Automatic tuning in Azure SQL Database
Azure SQL Database, the cloud Platform as a service (PAAS) offering of SQL Server has attempted to address the above problem by introducing “Automatic tuning”. As of date, “automatic tuning” has the following features
· Automatic plan correction– Plan regressions or sudden change in query plan resulting in performance degradation are tracked and last good plan available is forced. Automatic plan correction is already well explained over here · Automatic Index Tuning: Automatic index tuning feature of Azure SQL Database will study the workload executed against the database, identify useful indexes and create them automatically. Automatic index tuning will also drop indexes that are unused over 93 days or any duplicate indexes present.
How to enable automatic index tuning
Once logged in to Azure Portal (portal.azure.com) one can enable the same by navigating to SQL Databases-> Click on the database -> Automatic tuning
· Force plan -> Enables Automatic Plan Correction
· Create / Drop Index -> enables automatic index tuning
Features can be enabled at server level and can be inherited at the database level as well.
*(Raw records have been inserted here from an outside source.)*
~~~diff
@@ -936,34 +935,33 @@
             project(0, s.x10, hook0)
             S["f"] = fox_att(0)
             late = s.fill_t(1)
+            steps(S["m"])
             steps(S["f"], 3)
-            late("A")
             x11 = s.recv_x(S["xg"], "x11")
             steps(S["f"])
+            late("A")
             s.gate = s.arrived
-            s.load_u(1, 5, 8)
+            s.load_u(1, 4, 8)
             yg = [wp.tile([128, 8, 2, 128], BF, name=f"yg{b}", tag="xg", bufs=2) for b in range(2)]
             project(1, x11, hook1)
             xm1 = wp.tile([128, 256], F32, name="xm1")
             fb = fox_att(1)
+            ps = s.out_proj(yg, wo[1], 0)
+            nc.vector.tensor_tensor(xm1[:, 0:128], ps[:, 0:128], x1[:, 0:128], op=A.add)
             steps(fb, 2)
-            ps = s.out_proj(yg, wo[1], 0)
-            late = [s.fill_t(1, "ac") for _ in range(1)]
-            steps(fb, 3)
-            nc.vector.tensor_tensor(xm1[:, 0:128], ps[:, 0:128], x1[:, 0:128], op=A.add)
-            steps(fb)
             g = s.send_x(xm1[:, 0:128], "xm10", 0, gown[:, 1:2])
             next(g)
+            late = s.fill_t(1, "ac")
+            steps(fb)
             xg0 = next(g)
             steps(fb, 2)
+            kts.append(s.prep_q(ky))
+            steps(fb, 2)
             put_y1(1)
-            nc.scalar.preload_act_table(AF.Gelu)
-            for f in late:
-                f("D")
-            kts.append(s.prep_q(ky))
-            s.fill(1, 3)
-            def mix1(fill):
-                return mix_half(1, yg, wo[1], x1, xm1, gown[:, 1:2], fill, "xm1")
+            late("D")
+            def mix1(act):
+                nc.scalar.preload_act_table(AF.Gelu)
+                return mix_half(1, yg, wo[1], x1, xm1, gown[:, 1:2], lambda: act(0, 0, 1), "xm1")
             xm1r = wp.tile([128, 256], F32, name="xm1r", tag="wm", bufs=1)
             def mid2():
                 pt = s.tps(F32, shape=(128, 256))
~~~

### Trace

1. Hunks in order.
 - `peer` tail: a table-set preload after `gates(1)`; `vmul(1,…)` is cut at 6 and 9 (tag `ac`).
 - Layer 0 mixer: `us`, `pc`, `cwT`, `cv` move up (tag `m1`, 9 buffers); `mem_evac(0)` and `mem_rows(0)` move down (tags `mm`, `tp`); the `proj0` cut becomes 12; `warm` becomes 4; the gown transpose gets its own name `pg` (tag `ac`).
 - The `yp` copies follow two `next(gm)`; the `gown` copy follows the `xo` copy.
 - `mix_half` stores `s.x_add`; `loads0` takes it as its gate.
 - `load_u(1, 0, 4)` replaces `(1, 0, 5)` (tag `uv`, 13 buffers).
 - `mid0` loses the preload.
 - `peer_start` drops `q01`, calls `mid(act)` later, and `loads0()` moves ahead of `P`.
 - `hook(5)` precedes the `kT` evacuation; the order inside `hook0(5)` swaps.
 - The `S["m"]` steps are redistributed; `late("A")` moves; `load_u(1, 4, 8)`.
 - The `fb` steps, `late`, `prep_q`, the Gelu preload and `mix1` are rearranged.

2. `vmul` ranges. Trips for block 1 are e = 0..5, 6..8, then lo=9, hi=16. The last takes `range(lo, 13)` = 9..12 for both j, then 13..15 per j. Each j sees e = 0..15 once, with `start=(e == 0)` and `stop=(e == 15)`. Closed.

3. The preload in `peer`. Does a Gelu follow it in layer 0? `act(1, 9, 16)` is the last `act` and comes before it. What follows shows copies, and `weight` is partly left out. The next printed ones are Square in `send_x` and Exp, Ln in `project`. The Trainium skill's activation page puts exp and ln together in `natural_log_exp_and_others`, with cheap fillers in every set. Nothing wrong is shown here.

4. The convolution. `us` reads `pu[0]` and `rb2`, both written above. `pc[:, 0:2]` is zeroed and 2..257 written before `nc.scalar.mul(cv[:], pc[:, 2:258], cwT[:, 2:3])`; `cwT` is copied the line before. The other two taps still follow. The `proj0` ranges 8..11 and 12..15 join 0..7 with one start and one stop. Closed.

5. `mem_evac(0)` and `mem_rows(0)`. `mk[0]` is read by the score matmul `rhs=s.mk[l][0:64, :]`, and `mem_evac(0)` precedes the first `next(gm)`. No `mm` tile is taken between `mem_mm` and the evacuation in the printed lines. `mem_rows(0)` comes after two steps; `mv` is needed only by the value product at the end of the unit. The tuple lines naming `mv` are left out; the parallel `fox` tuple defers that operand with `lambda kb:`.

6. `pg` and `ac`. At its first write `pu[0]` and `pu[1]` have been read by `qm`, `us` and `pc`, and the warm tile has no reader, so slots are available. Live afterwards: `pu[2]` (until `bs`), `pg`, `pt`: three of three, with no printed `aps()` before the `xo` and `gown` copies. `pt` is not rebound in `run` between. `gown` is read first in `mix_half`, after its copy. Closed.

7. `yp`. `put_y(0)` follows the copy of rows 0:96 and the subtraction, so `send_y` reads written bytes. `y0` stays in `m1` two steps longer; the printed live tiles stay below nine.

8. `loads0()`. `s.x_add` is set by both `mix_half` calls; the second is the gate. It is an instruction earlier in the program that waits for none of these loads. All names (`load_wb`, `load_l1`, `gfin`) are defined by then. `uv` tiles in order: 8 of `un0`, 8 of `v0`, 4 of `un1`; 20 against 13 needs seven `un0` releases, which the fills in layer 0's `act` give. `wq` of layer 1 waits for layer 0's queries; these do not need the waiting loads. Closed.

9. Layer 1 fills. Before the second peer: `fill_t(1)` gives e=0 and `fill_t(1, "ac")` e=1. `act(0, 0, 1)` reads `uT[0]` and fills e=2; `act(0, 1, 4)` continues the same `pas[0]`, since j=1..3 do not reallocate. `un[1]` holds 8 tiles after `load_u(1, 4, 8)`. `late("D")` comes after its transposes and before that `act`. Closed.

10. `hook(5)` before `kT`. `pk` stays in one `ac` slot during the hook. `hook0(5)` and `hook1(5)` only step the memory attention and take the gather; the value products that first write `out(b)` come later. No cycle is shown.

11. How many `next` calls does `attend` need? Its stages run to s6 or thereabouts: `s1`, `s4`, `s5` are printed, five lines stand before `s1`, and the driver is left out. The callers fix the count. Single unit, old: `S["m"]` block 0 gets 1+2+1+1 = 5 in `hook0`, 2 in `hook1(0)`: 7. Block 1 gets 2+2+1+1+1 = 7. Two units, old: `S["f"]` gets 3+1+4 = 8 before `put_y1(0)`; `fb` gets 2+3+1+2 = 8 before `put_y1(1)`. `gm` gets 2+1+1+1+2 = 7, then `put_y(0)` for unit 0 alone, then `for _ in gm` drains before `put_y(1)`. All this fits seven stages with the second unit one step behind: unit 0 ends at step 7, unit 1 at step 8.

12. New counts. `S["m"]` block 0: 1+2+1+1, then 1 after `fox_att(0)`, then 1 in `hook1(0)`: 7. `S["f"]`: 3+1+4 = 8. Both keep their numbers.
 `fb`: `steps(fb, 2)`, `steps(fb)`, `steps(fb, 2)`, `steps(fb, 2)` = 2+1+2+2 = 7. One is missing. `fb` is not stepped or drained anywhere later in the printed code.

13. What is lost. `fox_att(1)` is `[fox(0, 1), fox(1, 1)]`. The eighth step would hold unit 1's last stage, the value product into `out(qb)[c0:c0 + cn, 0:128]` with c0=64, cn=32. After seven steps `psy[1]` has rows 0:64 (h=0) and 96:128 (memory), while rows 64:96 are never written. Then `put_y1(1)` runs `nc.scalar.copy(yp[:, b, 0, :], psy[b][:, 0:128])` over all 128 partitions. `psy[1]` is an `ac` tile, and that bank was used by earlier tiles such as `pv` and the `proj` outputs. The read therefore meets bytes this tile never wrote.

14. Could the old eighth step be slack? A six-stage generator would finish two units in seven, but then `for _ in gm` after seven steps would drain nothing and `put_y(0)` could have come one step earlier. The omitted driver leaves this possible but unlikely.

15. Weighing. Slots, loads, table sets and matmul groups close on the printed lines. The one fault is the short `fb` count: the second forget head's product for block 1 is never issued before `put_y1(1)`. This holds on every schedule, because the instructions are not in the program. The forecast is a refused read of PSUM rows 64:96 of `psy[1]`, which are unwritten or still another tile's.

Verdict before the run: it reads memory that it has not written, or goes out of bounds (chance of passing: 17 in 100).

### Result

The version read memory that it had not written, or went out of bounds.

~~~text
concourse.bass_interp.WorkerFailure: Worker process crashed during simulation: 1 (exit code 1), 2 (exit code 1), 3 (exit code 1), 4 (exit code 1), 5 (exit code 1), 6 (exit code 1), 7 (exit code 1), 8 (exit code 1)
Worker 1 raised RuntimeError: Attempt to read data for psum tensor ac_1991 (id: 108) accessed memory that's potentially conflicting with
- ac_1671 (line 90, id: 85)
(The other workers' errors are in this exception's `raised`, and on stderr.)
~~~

TSQL Script for enabling automatic index tuning provided below
ALTER DATABASE DBName
SET AUTOMATIC_TUNING (CREATE_INDEX = ON,
DROP_INDEX = ON)
Example:
To test how Auto Indexing works, following things were performed
· A sample database with 5 tables with no indexes was created
· 10 to 15 select queries against the tables were executed repeatedly few thousand times over 3 to 4 hours
· After one day, automatic indexing found the recommendations and rolled them out when there was less or no workload on the database. Auto Indexing requires minimum one day of monitoring to identify recommendations
This can be verified on Azure Portal by clicking on the “Database name” -> “Performance Recommendation”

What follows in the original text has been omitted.